For lights that need to stay on all day every day, switching to more
energy-efficient lighting options can result in significant savings.
Outdated high bay metal halide, in the pool room and outdoor areas
can be replaced with smaller, more energy-efficient LED fixtures.
Occupancy sensors are also incorporated to save even more energy.
OCCUPANCY SENSORS
Stairwells and corridors, toilet areas which are not occupied
continuously, yet they require continuous illumination. This provides
an energy saving opportunity that can be implemented by leaving some
lamps on continuously, while controlling others with occupancy
sensors. Occupancy sensors are mounted on walls or ceilings and wired
to control one or more fixtures.
Technology
Occupancy sensors rely on different technologies to detect the
presence of occupants.
Passive Infrared Sensors
Passive infrared sensors respond to sudden changes in background heat
energy, particularly at wavelengths emitted by humans. A PIR occupancy
sensor requires direct line of sight to detect the presence of an
occupant, around corners.
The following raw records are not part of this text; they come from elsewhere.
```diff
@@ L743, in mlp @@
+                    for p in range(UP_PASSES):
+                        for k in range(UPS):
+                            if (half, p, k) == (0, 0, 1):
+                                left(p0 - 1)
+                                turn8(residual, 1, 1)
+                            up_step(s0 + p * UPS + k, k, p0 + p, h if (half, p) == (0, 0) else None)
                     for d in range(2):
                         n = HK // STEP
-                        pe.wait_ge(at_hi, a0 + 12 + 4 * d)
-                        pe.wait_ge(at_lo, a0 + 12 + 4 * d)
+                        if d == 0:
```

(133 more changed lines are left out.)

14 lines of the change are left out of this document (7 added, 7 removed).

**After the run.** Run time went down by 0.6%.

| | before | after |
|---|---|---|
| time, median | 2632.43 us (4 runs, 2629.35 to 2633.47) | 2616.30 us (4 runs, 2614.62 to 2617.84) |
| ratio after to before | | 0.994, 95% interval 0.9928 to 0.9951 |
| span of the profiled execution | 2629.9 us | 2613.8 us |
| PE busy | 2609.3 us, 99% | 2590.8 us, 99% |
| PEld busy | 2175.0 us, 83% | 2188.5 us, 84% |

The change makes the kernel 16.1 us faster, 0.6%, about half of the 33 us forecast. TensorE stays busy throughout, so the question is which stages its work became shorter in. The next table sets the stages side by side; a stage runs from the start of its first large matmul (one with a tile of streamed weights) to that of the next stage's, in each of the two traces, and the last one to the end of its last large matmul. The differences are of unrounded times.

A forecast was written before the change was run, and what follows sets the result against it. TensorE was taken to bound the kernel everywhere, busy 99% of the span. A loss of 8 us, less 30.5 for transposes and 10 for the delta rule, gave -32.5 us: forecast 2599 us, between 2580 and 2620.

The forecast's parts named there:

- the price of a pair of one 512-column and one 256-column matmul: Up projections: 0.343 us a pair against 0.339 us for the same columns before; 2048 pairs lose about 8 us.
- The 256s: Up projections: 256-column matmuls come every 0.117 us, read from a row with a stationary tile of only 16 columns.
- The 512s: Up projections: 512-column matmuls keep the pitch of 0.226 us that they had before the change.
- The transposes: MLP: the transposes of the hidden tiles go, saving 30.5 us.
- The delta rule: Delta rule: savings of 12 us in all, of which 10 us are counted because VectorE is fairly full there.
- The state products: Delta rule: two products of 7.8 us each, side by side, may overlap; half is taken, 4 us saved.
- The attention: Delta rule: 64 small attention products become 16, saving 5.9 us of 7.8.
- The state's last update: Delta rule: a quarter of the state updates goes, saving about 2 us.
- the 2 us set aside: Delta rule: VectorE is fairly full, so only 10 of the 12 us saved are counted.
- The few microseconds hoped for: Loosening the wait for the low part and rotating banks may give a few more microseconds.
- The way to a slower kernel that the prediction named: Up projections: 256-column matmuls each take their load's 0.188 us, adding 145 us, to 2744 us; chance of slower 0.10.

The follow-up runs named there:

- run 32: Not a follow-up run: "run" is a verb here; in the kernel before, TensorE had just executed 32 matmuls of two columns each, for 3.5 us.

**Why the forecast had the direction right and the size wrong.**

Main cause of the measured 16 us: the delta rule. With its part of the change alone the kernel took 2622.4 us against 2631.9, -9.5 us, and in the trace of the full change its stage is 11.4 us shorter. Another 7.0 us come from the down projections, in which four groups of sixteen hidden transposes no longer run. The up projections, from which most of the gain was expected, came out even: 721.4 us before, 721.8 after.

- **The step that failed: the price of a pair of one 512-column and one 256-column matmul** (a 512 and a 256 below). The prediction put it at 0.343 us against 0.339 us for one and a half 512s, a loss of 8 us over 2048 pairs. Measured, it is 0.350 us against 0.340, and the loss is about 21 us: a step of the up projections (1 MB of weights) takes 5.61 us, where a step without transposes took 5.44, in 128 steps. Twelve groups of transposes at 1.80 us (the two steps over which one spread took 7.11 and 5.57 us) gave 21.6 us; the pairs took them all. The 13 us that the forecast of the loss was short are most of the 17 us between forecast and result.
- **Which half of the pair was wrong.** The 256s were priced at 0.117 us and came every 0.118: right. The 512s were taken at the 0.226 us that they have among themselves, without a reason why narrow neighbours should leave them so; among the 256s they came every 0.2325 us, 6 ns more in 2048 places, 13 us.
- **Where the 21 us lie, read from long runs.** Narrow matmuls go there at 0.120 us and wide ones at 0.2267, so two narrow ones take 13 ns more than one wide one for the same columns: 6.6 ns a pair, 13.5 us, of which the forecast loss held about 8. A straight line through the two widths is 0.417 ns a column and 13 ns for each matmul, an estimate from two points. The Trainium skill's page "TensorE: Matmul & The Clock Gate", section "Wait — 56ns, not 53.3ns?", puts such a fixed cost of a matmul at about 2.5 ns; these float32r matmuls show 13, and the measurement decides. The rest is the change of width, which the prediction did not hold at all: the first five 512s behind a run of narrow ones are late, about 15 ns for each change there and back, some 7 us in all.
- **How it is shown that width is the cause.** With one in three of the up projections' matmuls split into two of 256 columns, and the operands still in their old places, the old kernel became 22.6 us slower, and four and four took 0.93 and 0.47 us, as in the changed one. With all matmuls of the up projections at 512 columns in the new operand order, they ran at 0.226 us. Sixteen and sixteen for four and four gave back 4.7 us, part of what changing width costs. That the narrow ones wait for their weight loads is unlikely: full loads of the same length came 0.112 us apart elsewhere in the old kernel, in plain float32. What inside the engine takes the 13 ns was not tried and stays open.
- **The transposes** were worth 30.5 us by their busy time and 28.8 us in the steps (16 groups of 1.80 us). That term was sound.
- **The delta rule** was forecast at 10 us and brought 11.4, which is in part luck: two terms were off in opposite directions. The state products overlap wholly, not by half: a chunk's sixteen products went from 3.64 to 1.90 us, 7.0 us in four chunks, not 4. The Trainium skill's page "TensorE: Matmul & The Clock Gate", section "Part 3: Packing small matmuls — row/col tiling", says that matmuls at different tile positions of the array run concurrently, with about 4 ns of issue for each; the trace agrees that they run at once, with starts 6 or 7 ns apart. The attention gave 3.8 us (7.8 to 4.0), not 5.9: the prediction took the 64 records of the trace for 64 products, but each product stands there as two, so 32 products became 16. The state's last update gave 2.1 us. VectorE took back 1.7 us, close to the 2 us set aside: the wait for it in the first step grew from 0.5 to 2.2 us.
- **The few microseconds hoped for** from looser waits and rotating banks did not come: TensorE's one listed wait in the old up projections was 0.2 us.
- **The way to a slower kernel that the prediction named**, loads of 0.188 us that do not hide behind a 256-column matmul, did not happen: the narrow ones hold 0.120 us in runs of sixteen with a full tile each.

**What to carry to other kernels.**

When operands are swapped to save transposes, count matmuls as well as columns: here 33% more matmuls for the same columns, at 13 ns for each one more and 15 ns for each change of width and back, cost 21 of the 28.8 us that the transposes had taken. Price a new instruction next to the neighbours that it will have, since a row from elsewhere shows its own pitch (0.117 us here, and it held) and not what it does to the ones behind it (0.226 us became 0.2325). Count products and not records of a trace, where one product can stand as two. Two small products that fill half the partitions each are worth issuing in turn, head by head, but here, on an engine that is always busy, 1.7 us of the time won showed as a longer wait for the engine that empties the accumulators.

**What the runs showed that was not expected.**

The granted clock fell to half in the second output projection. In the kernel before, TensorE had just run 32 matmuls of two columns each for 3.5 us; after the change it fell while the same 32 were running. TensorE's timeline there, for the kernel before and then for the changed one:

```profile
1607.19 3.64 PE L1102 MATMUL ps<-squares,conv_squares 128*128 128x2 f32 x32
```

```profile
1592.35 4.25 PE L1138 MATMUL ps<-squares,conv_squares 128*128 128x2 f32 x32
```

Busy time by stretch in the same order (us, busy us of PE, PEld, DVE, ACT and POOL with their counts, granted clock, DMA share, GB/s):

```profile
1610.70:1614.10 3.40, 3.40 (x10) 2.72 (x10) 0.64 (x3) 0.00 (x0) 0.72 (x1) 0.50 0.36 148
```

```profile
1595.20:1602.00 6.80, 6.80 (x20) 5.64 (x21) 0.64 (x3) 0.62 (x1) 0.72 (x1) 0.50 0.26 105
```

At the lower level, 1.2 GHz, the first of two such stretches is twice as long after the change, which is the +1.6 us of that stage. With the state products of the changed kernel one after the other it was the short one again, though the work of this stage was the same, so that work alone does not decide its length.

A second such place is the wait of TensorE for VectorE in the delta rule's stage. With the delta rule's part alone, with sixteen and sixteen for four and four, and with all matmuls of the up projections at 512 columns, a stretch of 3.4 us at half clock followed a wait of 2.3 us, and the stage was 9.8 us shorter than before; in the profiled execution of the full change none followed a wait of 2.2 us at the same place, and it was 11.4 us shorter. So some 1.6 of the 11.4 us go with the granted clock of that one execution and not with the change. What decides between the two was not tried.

With increasing distance, larger movements
are required to trigger the sensor.
PIR sensors are less expensive than ultrasonic occupancy sensors. They
are well suited for use in corridors that are simple rectangles in
plain view; in such corridors, a single PIR sensor can be used to
control several fixtures. Multiple PIR sensors may be needed in long
corridors or corridors that have complex shapes.
To avoid false triggers, PIR sensors should not be mounted within 8
feet of supply diffusers or on sources of vibration.
Ultrasonic Occupancy Sensors
Ultrasonic occupancy sensors radiate high frequency sound waves that
are undetectable to the human ear. The sound waves bounce off
surfaces, including people. Motion is detected via shifts in
frequency. In rooms with hard surfaces, ultrasonic occupancy sensors
can detect occupants around corners, out of the line of sight. They
are more sensitive than PIR sensors in locations where people are
moving toward or away from the sensor.
In general, ultrasonic occupancy sensors can cover a larger area than
PIR sensors. They are well suited for use in stairwells, where sound
waves can bounce off the hard surfaces & corners. Like PIR sensors,
high levels of vibration or airflow can trigger ultrasonic occupancy
sensors. In corridors, occupant activity can trigger lights on
unnecessarily (this is known as "nuisance triggering").
Therefore, Ultrasonic occupancy sensors are highly recommended for
this project especially in corridor areas.
Conclusion : -
With the above, following are proposed for the project –
Transformer – 2 Nos. 1000 kVA
Diesel Generators – 1 No. 625 kVA, 1 No. 400 kVA and 1 No. 250 kVA
UPS – Parallel Redundant System
APFC Panels – 2 x 300 kVAr
Power Distribution – Using Bus Risers from Second to Seventh Floor.